**REQUIRED ACTION**
Match the string "follows" against each line below, and copy every line that matches.

┌──

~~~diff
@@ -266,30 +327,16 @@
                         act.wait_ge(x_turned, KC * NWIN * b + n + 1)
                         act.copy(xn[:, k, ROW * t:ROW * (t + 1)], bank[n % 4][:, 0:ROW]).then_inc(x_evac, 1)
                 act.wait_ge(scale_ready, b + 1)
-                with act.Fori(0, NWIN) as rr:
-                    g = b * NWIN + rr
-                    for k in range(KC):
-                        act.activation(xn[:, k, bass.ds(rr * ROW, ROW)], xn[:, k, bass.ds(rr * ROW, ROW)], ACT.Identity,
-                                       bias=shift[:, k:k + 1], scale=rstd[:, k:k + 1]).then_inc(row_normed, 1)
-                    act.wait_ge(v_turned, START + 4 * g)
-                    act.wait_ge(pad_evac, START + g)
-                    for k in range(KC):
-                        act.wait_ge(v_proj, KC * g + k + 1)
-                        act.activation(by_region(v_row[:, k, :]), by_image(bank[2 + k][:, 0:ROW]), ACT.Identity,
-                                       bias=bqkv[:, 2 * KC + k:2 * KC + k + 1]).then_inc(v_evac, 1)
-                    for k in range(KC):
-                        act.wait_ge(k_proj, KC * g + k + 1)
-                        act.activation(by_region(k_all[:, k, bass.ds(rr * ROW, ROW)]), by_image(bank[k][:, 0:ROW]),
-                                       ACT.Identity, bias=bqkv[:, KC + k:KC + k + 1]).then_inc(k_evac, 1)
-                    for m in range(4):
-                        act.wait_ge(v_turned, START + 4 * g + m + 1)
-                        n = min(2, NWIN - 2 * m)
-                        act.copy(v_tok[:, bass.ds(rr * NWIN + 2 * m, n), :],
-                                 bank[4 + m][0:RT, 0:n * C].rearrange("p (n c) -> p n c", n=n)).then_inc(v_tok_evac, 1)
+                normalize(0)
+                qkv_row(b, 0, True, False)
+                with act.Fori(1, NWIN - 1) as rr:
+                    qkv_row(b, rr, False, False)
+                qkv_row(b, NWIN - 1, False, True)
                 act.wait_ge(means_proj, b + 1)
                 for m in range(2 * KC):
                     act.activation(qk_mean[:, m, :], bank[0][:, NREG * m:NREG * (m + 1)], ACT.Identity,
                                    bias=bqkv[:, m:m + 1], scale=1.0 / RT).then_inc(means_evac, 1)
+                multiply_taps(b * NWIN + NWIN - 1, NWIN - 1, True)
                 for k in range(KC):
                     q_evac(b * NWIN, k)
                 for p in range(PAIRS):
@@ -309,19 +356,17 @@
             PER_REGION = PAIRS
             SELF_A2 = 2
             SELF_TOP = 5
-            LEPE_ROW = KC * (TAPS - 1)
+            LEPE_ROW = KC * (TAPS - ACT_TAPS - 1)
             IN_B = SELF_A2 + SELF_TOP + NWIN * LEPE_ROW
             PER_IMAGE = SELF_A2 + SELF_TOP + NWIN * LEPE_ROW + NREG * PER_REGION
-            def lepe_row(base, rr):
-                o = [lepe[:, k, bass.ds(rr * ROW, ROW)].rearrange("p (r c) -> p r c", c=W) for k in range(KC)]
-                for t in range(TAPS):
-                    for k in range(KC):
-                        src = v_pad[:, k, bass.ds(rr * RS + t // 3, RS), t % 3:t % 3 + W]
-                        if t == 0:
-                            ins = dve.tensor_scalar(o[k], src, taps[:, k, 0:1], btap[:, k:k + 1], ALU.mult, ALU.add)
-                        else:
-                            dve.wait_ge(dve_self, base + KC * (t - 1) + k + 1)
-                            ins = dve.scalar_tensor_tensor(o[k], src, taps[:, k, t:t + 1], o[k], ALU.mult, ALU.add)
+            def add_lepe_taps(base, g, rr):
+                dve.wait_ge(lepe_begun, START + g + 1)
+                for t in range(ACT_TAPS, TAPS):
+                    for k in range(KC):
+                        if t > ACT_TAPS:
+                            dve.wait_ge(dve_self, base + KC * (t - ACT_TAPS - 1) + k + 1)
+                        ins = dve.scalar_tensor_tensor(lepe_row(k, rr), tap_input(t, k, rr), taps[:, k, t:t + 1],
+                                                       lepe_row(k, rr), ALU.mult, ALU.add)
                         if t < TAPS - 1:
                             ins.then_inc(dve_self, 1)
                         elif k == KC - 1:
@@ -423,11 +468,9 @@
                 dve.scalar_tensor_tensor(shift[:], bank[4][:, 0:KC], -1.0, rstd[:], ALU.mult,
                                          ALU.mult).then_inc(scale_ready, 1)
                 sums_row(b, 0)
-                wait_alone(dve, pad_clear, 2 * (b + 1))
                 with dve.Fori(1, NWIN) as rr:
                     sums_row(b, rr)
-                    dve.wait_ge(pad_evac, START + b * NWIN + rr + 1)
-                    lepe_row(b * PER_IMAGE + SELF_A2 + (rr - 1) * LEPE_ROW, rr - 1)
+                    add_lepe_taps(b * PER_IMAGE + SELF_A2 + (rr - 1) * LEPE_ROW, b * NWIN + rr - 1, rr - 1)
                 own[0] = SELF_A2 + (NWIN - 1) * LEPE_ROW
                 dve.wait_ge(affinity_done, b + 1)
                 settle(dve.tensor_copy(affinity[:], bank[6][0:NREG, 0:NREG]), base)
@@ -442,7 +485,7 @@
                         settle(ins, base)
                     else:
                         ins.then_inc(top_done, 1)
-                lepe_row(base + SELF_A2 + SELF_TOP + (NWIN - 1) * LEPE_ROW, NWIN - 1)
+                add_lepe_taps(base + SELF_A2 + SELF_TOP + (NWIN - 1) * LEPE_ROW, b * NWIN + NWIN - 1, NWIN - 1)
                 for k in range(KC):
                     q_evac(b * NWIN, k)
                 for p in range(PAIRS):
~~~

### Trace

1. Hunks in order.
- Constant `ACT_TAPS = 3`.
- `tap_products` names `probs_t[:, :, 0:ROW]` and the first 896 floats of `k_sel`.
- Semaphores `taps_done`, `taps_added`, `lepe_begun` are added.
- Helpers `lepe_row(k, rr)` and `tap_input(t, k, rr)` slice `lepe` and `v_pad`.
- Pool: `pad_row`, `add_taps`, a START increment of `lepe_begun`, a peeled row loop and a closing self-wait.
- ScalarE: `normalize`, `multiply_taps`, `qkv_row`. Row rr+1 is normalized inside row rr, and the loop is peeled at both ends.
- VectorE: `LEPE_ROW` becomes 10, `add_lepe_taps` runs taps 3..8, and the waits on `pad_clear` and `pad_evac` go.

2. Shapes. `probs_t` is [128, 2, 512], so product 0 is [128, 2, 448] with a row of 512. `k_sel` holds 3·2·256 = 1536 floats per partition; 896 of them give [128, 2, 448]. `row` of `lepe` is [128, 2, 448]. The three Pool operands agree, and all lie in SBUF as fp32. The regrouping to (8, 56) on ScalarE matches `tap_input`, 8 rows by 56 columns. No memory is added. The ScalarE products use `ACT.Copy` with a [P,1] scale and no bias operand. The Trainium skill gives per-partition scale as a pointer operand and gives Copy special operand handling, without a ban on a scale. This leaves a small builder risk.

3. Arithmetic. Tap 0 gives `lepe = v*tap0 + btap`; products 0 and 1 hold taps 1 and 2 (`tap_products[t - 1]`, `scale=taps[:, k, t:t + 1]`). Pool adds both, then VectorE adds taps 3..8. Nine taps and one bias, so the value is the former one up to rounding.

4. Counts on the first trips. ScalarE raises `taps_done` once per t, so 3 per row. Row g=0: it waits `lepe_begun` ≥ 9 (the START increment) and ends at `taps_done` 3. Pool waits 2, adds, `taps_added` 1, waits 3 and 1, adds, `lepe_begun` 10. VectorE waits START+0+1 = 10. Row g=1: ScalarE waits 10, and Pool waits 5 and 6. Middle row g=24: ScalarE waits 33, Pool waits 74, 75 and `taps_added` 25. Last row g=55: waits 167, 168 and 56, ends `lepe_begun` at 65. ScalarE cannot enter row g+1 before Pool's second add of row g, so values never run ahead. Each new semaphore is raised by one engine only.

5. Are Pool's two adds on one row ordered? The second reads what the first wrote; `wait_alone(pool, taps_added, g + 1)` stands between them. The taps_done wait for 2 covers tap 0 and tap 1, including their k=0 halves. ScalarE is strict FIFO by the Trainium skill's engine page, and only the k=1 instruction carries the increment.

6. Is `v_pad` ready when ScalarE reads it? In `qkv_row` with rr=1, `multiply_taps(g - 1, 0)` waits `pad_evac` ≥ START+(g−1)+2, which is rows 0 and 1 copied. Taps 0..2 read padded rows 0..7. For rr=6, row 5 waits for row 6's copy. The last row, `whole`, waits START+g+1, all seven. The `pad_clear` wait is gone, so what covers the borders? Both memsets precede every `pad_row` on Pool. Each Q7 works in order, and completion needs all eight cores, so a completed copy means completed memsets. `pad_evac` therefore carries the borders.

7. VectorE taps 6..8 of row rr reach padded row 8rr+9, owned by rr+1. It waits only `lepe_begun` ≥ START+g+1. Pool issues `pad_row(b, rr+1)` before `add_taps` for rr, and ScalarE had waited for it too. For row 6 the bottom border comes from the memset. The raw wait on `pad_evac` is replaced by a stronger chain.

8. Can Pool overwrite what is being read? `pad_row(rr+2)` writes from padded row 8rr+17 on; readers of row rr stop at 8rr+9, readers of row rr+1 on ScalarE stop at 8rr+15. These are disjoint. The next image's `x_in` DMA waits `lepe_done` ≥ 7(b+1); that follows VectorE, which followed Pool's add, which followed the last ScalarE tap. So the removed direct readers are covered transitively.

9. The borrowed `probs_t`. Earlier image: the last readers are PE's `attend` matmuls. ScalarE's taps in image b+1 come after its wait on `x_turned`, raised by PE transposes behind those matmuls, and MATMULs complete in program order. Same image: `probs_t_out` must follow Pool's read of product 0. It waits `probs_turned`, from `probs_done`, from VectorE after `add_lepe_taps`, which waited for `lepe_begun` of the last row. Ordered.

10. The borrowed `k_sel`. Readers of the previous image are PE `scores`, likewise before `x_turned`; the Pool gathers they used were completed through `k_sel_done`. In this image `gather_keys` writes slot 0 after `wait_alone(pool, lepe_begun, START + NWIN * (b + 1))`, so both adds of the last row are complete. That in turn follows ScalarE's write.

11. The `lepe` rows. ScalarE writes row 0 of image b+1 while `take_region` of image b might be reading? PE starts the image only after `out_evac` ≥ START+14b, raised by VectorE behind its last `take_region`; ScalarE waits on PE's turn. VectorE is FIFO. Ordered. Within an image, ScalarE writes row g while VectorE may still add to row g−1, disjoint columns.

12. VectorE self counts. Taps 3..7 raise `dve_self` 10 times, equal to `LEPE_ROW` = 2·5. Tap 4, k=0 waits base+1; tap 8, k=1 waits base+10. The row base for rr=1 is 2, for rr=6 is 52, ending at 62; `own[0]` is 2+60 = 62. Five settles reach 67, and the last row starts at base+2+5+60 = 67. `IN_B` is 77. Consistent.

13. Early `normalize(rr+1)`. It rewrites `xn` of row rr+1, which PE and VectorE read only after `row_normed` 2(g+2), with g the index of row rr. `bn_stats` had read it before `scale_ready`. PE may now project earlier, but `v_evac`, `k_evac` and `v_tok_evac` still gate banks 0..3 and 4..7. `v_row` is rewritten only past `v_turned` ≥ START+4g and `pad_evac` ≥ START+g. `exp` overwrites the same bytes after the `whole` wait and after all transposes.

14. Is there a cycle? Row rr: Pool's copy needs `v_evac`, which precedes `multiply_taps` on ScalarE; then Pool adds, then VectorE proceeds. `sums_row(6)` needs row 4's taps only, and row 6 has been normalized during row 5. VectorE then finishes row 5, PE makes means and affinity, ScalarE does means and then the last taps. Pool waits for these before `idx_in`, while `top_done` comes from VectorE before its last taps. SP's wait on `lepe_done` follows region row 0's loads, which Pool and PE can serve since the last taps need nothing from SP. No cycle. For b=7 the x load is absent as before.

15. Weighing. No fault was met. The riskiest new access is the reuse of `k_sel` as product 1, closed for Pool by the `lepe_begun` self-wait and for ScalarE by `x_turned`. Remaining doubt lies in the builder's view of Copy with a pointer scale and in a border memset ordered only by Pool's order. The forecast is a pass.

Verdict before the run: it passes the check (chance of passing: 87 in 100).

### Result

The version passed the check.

└──

**SOLUTION TO THIS EXERCISE**
8. Can Pool overwrite what is being read? `pad_row(rr+2)` writes from padded row 8rr+17 on; readers of row rr stop at 8rr+9, readers of row rr+1 on ScalarE stop at 8rr+15. These are disjoint. The next image's `x_in` DMA waits `lepe_done` ≥ 7(b+1); that follows VectorE, which followed Pool's add, which followed the last ScalarE tap. So the removed direct readers are covered transitively.
10. The borrowed `k_sel`. Readers of the previous image are PE `scores`, likewise before `x_turned`; the Pool gathers they used were completed through `k_sel_done`. In this image `gather_keys` writes slot 0 after `wait_alone(pool, lepe_begun, START + NWIN * (b + 1))`, so both adds of the last row are complete. That in turn follows ScalarE's write.
14. Is there a cycle? Row rr: Pool's copy needs `v_evac`, which precedes `multiply_taps` on ScalarE; then Pool adds, then VectorE proceeds. `sums_row(6)` needs row 4's taps only, and row 6 has been normalized during row 5. VectorE then finishes row 5, PE makes means and affinity, ScalarE does means and then the last taps. Pool waits for these before `idx_in`, while `top_done` comes from VectorE before its last taps. SP's wait on `lepe_done` follows region row 0's loads, which Pool and PE can serve since the last taps need nothing from SP. No cycle. For b=7 the x load is absent as before.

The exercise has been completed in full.